RECORDED DATA ▸
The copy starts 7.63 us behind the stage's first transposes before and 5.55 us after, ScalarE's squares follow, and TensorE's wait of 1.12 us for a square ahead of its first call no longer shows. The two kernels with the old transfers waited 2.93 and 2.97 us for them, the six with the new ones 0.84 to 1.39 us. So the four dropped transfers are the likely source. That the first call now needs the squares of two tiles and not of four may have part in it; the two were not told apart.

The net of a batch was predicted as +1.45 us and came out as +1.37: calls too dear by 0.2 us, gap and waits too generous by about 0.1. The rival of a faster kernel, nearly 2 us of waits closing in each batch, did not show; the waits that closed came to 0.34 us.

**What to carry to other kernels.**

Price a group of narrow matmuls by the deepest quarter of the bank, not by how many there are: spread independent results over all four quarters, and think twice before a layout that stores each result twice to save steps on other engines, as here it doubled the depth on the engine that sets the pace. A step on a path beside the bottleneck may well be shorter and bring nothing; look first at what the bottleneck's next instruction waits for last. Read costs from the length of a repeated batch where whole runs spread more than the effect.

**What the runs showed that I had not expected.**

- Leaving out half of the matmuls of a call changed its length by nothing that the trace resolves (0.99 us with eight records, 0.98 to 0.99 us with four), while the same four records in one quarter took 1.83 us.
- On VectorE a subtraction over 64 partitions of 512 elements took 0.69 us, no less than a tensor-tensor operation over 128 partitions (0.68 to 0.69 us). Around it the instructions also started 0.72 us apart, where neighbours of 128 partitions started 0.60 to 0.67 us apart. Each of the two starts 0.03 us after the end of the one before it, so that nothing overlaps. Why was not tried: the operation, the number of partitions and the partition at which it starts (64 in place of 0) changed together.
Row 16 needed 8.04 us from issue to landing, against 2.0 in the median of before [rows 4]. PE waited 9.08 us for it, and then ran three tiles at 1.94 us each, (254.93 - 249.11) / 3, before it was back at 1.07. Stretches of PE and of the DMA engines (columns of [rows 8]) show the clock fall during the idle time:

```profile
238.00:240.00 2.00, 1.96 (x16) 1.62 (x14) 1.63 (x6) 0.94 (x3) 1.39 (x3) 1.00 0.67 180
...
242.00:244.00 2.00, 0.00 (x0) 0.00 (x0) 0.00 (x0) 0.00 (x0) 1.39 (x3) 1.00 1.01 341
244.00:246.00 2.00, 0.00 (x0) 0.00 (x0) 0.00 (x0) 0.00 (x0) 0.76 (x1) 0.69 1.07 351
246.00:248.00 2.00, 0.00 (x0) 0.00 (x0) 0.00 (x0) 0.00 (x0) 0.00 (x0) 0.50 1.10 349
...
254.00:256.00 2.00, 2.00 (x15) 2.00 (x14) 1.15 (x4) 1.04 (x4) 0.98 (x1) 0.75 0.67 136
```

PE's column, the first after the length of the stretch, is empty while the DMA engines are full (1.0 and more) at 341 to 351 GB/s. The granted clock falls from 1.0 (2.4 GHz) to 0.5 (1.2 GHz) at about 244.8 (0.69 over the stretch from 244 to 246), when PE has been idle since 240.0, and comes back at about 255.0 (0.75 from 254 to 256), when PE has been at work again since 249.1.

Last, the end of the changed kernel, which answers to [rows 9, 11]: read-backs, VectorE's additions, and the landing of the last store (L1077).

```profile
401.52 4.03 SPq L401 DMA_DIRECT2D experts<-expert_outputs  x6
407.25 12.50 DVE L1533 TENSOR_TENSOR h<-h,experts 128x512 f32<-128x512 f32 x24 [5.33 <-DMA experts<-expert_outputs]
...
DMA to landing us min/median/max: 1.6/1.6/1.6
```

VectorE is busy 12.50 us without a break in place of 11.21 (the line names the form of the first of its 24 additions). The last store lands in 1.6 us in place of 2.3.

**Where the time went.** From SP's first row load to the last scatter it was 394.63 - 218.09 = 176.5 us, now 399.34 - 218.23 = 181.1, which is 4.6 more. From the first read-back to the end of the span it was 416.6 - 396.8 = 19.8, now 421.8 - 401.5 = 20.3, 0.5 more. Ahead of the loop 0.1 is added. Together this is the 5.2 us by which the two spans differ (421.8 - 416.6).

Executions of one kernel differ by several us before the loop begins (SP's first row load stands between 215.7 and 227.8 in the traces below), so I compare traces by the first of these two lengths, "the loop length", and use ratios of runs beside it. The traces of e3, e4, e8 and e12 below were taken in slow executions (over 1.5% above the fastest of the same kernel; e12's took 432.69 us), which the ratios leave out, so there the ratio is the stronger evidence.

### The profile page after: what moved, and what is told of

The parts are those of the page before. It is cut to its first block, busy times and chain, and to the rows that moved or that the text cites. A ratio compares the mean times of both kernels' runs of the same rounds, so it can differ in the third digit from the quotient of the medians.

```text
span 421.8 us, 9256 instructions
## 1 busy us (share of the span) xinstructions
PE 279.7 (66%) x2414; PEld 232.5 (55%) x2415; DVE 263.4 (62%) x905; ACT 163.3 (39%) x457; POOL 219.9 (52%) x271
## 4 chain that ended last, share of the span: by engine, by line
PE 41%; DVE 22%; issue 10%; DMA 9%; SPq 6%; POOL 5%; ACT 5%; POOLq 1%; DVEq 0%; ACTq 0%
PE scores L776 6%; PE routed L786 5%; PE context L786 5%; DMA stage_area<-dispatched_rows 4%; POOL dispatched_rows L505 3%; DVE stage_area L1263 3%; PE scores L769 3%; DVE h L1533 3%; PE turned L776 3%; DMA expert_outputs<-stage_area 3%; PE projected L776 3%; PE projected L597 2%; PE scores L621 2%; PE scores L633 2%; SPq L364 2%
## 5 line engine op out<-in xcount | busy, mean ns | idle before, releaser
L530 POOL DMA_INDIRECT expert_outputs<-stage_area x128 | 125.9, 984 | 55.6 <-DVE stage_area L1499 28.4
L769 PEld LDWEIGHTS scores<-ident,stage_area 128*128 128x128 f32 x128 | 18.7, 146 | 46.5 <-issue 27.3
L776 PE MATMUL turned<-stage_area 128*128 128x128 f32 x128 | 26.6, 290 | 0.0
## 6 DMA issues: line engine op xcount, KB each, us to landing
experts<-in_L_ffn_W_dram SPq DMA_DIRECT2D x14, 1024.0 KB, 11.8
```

TASK DESCRIPTION ▸ Line by line, output the records exactly as given.

REPLY TO THE EXERCISE ▸
The copy starts 7.63 us behind the stage's first transposes before and 5.55 us after, ScalarE's squares follow, and TensorE's wait of 1.12 us for a square ahead of its first call no longer shows. The two kernels with the old transfers waited 2.93 and 2.97 us for them, the six with the new ones 0.84 to 1.39 us. So the four dropped transfers are the likely source. That the first call now needs the squares of two tiles and not of four may have part in it; the two were not told apart.

The net of a batch was predicted as +1.45 us and came out as +1.37: calls too dear by 0.2 us, gap and waits too generous by about 0.1. The rival of a faster kernel, nearly 2 us of waits closing in each batch, did not show; the waits that closed came to 0.34 us.

**What to carry to other kernels.**

Price a group of narrow matmuls by the deepest quarter of the bank, not by how many there are: spread independent results over all four quarters, and think twice before a layout that stores each result twice to save steps on other engines, as here it doubled the depth on the engine that sets the pace. A step on a path beside the bottleneck may well be shorter and bring nothing; look first at what the bottleneck's next instruction waits for last. Read costs from the length of a repeated batch where whole runs spread more than the effect.

**What the runs showed that I had not expected.**

- Leaving out half of the matmuls of a call changed its length by nothing that the trace resolves (0.99 us with eight records, 0.98 to 0.99 us with four), while the same four records in one quarter took 1.83 us.
- On VectorE a subtraction over 64 partitions of 512 elements took 0.69 us, no less than a tensor-tensor operation over 128 partitions (0.68 to 0.69 us). Around it the instructions also started 0.72 us apart, where neighbours of 128 partitions started 0.60 to 0.67 us apart. Each of the two starts 0.03 us after the end of the one before it, so that nothing overlaps. Why was not tried: the operation, the number of partitions and the partition at which it starts (64 in place of 0) changed together.
Row 16 needed 8.04 us from issue to landing, against 2.0 in the median of before [rows 4]. PE waited 9.08 us for it, and then ran three tiles at 1.94 us each, (254.93 - 249.11) / 3, before it was back at 1.07. Stretches of PE and of the DMA engines (columns of [rows 8]) show the clock fall during the idle time:

```profile
238.00:240.00 2.00, 1.96 (x16) 1.62 (x14) 1.63 (x6) 0.94 (x3) 1.39 (x3) 1.00 0.67 180
...
242.00:244.00 2.00, 0.00 (x0) 0.00 (x0) 0.00 (x0) 0.00 (x0) 1.39 (x3) 1.00 1.01 341
244.00:246.00 2.00, 0.00 (x0) 0.00 (x0) 0.00 (x0) 0.00 (x0) 0.76 (x1) 0.69 1.07 351
246.00:248.00 2.00, 0.00 (x0) 0.00 (x0) 0.00 (x0) 0.00 (x0) 0.00 (x0) 0.50 1.10 349
...
254.00:256.00 2.00, 2.00 (x15) 2.00 (x14) 1.15 (x4) 1.04 (x4) 0.98 (x1) 0.75 0.67 136
```

PE's column, the first after the length of the stretch, is empty while the DMA engines are full (1.0 and more) at 341 to 351 GB/s. The granted clock falls from 1.0 (2.4 GHz) to 0.5 (1.2 GHz) at about 244.8 (0.69 over the stretch from 244 to 246), when PE has been idle since 240.0, and comes back at about 255.0 (0.75 from 254 to 256), when PE has been at work again since 249.1.

Last, the end of the changed kernel, which answers to [rows 9, 11]: read-backs, VectorE's additions, and the landing of the last store (L1077).

```profile
401.52 4.03 SPq L401 DMA_DIRECT2D experts<-expert_outputs  x6
407.25 12.50 DVE L1533 TENSOR_TENSOR h<-h,experts 128x512 f32<-128x512 f32 x24 [5.33 <-DMA experts<-expert_outputs]
...
DMA to landing us min/median/max: 1.6/1.6/1.6
```

VectorE is busy 12.50 us without a break in place of 11.21 (the line names the form of the first of its 24 additions). The last store lands in 1.6 us in place of 2.3.

**Where the time went.** From SP's first row load to the last scatter it was 394.63 - 218.09 = 176.5 us, now 399.34 - 218.23 = 181.1, which is 4.6 more. From the first read-back to the end of the span it was 416.6 - 396.8 = 19.8, now 421.8 - 401.5 = 20.3, 0.5 more. Ahead of the loop 0.1 is added. Together this is the 5.2 us by which the two spans differ (421.8 - 416.6).

Executions of one kernel differ by several us before the loop begins (SP's first row load stands between 215.7 and 227.8 in the traces below), so I compare traces by the first of these two lengths, "the loop length", and use ratios of runs beside it. The traces of e3, e4, e8 and e12 below were taken in slow executions (over 1.5% above the fastest of the same kernel; e12's took 432.69 us), which the ratios leave out, so there the ratio is the stronger evidence.

### The profile page after: what moved, and what is told of

The parts are those of the page before. It is cut to its first block, busy times and chain, and to the rows that moved or that the text cites. A ratio compares the mean times of both kernels' runs of the same rounds, so it can differ in the third digit from the quotient of the medians.

```text
span 421.8 us, 9256 instructions
## 1 busy us (share of the span) xinstructions
PE 279.7 (66%) x2414; PEld 232.5 (55%) x2415; DVE 263.4 (62%) x905; ACT 163.3 (39%) x457; POOL 219.9 (52%) x271
## 4 chain that ended last, share of the span: by engine, by line
PE 41%; DVE 22%; issue 10%; DMA 9%; SPq 6%; POOL 5%; ACT 5%; POOLq 1%; DVEq 0%; ACTq 0%
PE scores L776 6%; PE routed L786 5%; PE context L786 5%; DMA stage_area<-dispatched_rows 4%; POOL dispatched_rows L505 3%; DVE stage_area L1263 3%; PE scores L769 3%; DVE h L1533 3%; PE turned L776 3%; DMA expert_outputs<-stage_area 3%; PE projected L776 3%; PE projected L597 2%; PE scores L621 2%; PE scores L633 2%; SPq L364 2%
## 5 line engine op out<-in xcount | busy, mean ns | idle before, releaser
L530 POOL DMA_INDIRECT expert_outputs<-stage_area x128 | 125.9, 984 | 55.6 <-DVE stage_area L1499 28.4
L769 PEld LDWEIGHTS scores<-ident,stage_area 128*128 128x128 f32 x128 | 18.7, 146 | 46.5 <-issue 27.3
L776 PE MATMUL turned<-stage_area 128*128 128x128 f32 x128 | 26.6, 290 | 0.0
## 6 DMA issues: line engine op xcount, KB each, us to landing
experts<-in_L_ffn_W_dram SPq DMA_DIRECT2D x14, 1024.0 KB, 11.8
```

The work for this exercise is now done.